#### PROVIDED RECORDS

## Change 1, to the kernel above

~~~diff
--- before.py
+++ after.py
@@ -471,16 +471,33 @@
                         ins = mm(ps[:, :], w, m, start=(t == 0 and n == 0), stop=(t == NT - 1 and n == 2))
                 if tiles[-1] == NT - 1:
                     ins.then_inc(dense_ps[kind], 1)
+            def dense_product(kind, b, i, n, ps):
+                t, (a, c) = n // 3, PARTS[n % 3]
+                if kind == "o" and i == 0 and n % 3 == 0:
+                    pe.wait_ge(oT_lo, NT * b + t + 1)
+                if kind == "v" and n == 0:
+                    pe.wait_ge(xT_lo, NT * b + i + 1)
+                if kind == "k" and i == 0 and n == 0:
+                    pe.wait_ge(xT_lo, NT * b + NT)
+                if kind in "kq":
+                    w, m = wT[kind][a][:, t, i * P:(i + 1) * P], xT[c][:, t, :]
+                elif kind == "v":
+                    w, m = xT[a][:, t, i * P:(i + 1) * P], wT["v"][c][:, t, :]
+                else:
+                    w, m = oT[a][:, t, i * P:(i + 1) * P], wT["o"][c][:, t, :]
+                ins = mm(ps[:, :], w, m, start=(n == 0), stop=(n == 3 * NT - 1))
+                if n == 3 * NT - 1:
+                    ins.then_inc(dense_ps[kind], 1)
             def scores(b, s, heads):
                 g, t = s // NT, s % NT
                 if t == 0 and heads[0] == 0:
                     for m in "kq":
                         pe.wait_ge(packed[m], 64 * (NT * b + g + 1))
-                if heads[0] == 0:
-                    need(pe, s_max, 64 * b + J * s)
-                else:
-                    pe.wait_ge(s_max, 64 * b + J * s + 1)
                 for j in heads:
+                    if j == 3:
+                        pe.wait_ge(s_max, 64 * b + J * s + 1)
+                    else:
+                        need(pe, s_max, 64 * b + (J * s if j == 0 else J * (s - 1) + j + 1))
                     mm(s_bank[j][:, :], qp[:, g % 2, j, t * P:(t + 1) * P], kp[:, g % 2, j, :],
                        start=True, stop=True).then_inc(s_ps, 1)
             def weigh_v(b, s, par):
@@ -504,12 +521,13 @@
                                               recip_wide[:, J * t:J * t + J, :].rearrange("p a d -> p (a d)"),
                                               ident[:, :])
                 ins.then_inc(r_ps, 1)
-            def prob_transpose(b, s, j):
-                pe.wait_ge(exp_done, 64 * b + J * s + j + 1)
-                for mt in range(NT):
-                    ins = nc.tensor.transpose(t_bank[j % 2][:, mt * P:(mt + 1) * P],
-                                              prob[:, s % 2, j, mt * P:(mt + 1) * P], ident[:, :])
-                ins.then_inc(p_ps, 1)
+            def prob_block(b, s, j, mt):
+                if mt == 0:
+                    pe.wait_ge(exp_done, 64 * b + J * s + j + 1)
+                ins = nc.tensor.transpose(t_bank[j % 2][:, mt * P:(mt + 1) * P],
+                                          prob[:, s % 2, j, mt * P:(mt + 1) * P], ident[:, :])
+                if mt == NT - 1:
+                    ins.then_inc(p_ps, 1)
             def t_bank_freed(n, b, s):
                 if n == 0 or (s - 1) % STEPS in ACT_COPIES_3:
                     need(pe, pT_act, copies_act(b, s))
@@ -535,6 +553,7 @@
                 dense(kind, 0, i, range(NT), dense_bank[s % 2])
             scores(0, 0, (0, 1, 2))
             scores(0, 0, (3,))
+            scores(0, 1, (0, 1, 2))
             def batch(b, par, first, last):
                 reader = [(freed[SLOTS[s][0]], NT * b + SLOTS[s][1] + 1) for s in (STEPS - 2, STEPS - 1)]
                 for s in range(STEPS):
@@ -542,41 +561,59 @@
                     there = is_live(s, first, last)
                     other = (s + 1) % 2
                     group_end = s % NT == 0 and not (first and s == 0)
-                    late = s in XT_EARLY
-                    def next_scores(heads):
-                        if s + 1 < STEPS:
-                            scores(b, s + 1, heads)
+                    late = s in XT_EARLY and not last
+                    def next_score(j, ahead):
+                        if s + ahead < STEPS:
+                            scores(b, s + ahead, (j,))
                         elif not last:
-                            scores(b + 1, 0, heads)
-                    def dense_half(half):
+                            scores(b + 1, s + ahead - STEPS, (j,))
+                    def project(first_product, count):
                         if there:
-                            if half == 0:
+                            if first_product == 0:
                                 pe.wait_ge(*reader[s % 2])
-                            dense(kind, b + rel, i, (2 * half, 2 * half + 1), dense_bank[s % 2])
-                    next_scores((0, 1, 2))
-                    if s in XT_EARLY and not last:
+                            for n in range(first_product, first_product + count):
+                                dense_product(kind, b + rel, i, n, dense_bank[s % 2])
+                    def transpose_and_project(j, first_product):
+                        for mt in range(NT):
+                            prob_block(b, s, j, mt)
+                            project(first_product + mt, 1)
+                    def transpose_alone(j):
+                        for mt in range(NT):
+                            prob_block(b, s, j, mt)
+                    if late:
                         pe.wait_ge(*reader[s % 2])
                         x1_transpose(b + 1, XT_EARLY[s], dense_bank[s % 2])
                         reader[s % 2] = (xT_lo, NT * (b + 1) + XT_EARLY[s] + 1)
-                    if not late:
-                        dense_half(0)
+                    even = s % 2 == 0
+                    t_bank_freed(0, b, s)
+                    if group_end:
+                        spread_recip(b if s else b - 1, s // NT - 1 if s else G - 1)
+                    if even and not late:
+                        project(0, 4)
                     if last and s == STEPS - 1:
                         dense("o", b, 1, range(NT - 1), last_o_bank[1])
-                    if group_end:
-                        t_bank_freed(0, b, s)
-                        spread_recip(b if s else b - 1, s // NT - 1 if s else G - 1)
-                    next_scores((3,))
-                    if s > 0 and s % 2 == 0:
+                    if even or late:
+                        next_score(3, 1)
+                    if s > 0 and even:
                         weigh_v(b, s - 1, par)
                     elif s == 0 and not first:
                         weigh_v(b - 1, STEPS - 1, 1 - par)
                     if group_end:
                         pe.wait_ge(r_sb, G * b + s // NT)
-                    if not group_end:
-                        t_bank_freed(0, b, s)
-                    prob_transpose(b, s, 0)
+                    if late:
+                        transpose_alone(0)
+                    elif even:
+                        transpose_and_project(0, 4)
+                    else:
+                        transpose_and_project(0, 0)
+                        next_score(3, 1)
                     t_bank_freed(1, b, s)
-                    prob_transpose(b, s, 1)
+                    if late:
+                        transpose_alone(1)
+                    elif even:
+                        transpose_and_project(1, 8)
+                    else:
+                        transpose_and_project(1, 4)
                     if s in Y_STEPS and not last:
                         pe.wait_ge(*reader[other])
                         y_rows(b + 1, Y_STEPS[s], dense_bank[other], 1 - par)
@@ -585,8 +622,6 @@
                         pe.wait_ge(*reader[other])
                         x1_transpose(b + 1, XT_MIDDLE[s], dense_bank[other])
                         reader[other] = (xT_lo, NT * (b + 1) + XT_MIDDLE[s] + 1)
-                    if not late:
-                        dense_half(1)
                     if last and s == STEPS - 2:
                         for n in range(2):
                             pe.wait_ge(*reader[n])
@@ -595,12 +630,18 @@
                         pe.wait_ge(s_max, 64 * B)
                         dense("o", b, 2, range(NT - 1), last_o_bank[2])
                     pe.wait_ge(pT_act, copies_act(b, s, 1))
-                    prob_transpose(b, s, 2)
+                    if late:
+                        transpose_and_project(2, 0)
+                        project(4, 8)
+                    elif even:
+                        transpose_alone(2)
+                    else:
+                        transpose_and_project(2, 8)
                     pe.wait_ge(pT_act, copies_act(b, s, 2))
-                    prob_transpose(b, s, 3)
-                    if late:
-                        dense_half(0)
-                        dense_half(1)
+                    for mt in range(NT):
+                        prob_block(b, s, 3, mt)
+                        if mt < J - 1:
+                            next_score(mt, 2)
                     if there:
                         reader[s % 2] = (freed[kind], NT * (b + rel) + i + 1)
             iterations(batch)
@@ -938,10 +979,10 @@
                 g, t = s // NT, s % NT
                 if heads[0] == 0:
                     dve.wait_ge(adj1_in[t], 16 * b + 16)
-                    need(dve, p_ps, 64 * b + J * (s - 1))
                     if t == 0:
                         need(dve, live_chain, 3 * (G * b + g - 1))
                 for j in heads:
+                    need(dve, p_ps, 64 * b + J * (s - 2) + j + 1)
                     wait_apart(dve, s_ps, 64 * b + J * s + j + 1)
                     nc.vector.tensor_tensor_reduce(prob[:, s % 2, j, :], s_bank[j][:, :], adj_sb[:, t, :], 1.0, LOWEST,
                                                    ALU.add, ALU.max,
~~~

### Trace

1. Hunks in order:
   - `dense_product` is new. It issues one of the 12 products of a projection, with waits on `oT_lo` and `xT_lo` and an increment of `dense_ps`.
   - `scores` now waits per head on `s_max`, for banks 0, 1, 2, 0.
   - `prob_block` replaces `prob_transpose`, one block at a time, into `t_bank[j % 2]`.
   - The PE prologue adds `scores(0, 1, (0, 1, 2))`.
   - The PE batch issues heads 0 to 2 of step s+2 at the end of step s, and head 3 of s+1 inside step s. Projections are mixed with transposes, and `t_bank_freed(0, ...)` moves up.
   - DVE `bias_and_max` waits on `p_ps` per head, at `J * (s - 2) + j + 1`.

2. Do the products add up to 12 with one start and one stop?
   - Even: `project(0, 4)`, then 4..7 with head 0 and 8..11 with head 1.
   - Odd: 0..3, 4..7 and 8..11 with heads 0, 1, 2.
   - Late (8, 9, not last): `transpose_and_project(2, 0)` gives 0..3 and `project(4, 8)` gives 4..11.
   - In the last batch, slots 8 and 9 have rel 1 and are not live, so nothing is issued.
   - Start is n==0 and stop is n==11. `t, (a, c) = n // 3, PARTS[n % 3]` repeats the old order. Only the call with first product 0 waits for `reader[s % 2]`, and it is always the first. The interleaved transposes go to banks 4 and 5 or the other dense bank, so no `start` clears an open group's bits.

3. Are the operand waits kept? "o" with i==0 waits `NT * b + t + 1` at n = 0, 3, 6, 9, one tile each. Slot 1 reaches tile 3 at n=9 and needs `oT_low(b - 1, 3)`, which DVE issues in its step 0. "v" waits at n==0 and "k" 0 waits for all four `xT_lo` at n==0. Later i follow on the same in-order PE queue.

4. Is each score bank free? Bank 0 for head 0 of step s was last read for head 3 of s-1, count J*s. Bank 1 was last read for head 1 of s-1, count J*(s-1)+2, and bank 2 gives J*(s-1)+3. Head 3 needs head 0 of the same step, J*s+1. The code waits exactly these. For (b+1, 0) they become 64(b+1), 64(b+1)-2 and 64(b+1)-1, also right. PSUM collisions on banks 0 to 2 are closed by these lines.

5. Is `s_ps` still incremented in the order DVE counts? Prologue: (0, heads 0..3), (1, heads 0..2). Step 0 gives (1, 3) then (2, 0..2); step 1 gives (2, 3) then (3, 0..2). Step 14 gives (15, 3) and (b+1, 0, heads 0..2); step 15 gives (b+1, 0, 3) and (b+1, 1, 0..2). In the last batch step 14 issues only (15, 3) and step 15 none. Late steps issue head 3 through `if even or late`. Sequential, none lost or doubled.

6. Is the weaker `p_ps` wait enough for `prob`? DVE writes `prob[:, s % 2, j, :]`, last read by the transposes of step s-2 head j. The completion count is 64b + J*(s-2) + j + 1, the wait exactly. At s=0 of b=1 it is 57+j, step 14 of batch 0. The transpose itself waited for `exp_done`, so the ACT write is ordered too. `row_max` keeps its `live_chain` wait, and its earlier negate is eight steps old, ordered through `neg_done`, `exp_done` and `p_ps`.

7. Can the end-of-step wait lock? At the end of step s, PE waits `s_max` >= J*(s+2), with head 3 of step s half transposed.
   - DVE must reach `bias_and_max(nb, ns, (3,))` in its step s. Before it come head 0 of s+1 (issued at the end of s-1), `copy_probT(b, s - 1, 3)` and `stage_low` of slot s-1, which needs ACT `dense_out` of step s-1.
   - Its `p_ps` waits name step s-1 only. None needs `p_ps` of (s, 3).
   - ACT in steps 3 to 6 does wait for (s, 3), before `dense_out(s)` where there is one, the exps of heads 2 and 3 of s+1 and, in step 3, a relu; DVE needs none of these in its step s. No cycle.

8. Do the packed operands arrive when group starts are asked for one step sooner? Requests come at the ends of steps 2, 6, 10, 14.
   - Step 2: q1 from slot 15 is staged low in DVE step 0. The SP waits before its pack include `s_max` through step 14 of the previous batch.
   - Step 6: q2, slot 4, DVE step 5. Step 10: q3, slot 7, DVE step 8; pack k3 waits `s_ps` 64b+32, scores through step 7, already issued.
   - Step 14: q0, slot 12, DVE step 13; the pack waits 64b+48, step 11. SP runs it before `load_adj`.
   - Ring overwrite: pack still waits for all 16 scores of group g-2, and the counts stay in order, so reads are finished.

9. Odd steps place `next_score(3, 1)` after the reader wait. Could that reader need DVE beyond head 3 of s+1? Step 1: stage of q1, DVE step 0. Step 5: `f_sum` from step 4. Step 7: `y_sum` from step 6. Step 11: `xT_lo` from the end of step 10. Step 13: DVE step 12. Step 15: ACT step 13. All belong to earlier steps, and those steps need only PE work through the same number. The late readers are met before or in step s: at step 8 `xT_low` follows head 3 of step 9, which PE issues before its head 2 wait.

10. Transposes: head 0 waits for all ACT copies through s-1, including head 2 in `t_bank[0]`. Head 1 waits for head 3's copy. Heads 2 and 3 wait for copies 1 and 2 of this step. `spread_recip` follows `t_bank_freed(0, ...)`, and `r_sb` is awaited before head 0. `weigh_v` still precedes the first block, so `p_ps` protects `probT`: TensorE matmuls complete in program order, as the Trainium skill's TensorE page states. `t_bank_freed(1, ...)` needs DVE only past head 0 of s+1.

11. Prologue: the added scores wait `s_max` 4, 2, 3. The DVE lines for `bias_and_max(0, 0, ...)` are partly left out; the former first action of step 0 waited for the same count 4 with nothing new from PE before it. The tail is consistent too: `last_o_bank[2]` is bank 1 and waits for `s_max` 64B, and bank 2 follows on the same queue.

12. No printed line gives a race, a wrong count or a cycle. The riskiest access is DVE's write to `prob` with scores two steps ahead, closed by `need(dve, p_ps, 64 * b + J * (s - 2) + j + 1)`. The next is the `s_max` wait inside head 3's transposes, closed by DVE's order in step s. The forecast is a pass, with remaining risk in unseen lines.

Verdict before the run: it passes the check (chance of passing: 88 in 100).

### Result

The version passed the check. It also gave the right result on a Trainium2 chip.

########

-- YOUR ASSIGNMENT --
Above are the entries. Quote exactly the lines from the one bearing "one block at" through the one bearing "4. Is each score".

-- ANSWER BOX --
   - `prob_block` replaces `prob_transpose`, one block at a time, into `t_bank[j % 2]`.
   - The PE prologue adds `scores(0, 1, (0, 1, 2))`.
   - The PE batch issues heads 0 to 2 of step s+2 at the end of step s, and head 3 of s+1 inside step s. Projections are mixed with transposes, and `t_bank_freed(0, ...)` moves up.
   - DVE `bias_and_max` waits on `p_ps` per head, at `J * (s - 2) + j + 1`.

2. Do the products add up to 12 with one start and one stop?
   - Even: `project(0, 4)`, then 4..7 with head 0 and 8..11 with head 1.
   - Odd: 0..3, 4..7 and 8..11 with heads 0, 1, 2.
   - Late (8, 9, not last): `transpose_and_project(2, 0)` gives 0..3 and `project(4, 8)` gives 4..11.
   - In the last batch, slots 8 and 9 have rel 1 and are not live, so nothing is issued.
   - Start is n==0 and stop is n==11. `t, (a, c) = n // 3, PARTS[n % 3]` repeats the old order. Only the call with first product 0 waits for `reader[s % 2]`, and it is always the first. The interleaved transposes go to banks 4 and 5 or the other dense bank, so no `start` clears an open group's bits.

3. Are the operand waits kept? "o" with i==0 waits `NT * b + t + 1` at n = 0, 3, 6, 9, one tile each. Slot 1 reaches tile 3 at n=9 and needs `oT_low(b - 1, 3)`, which DVE issues in its step 0. "v" waits at n==0 and "k" 0 waits for all four `xT_lo` at n==0. Later i follow on the same in-order PE queue.

4. Is each score bank free? Bank 0 for head 0 of step s was last read for head 3 of s-1, count J*s. Bank 1 was last read for head 1 of s-1, count J*(s-1)+2, and bank 2 gives J*(s-1)+3. Head 3 needs head 0 of the same step, J*s+1. The code waits exactly these. For (b+1, 0) they become 64(b+1), 64(b+1)-2 and 64(b+1)-1, also right. PSUM collisions on banks 0 to 2 are closed by these lines.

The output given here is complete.